Overview
The Spacelift orchestration platform combines infrastructure provisioning, configuration, and governance to increase platform team efficiency, accelerate developer velocity, and control costs. It connects to and orchestrates infrastructure as code, version control systems (VCSs), observability tools, control and governance solutions, and cloud providers to help deliver secure infrastructure faster. With Spacelift Intelligence, teams can also understand, design, deploy, and govern infrastructure using natural language, giving developers a fast, governed path to infrastructure without adding to the platform team's backlog.
Infrastructure provisioning: Stacks ensure faster, more secure provisioning by automatically combining source code, current infrastructure state, and configuration. The platform works with any major IaC tool or cloud platform and the VCS provider where your teams store infrastructure code.

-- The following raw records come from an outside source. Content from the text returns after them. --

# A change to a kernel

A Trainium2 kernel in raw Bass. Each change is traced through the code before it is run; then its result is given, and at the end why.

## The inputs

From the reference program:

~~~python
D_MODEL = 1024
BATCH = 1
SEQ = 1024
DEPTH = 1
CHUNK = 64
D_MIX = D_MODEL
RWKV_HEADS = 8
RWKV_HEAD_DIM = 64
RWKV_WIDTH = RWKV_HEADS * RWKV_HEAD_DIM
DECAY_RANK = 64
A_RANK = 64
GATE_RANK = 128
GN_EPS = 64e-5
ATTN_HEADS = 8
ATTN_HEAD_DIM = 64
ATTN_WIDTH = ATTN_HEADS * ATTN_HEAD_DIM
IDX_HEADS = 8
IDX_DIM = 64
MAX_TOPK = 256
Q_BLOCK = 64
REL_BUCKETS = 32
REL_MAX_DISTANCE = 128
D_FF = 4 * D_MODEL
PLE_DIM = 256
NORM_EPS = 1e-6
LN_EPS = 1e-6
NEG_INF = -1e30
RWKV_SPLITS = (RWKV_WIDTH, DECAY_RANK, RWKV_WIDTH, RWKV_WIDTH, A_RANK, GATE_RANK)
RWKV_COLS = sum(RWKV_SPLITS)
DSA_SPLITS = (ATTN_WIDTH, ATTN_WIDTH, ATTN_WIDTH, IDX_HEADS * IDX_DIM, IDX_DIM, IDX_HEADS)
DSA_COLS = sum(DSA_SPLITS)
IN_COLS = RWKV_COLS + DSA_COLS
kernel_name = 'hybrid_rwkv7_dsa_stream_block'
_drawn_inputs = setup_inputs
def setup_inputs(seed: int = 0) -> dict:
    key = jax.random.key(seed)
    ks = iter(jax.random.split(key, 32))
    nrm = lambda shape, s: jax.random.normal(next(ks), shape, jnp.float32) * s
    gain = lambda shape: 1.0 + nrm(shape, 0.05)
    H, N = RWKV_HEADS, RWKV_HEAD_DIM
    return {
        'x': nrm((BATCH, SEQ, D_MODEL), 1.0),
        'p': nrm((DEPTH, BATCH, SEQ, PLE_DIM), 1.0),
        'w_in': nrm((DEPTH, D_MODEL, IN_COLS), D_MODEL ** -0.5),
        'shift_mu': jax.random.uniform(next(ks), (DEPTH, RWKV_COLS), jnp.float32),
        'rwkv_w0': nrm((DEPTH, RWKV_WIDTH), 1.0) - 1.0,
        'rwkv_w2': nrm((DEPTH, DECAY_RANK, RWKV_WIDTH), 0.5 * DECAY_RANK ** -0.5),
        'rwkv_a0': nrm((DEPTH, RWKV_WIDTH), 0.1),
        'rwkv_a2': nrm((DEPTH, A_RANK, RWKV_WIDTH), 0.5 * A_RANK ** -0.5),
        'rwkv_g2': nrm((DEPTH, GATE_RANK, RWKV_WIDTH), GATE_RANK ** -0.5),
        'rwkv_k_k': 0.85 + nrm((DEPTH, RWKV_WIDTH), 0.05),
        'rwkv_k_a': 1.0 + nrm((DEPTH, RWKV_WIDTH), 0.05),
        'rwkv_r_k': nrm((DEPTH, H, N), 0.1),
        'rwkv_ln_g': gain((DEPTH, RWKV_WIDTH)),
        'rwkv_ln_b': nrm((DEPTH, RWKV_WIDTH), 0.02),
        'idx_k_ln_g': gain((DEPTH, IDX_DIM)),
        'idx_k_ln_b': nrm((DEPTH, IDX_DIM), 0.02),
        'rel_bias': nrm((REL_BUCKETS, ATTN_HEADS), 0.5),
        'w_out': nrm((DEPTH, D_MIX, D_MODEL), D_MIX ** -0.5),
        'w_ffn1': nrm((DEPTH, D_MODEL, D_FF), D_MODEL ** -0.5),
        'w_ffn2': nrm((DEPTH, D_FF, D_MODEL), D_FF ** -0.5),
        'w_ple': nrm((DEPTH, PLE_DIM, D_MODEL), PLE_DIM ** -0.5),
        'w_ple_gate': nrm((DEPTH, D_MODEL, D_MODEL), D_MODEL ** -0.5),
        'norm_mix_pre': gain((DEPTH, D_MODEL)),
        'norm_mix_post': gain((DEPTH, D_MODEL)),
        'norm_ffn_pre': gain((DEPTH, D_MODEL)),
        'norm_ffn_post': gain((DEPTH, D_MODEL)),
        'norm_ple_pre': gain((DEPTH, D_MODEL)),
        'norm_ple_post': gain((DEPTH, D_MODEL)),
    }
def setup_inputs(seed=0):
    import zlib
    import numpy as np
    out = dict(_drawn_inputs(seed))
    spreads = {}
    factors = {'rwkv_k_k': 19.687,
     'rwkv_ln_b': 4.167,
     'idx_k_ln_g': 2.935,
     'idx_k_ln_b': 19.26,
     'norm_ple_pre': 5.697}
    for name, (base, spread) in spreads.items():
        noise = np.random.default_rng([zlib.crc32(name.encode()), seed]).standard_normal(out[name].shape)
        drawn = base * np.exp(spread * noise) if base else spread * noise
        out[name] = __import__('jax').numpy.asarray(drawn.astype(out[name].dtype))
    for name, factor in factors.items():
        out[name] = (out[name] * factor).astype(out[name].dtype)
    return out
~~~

Configuration automation: Expand your capabilities beyond Terraform and OpenTofu with a workflow that also manages Ansible playbooks.
Governance to balance speed and control: Reinforce security and compliance with controls over developer/DevOps activity. Provide Golden Paths and define custom policies for third-party security vulnerability scanning tools, while accelerating policy creation with best-practice templates. Detect drift automatically, and restore resources to their expected state with drift remediation.
Integrated workflow: Easily create workflows that combine IaC for provisioning, Ansible for configuration management, Kubernetes for container orchestration, and policies for governance. Blueprint templates allow you to open your infrastructure pipelines to developers without losing control.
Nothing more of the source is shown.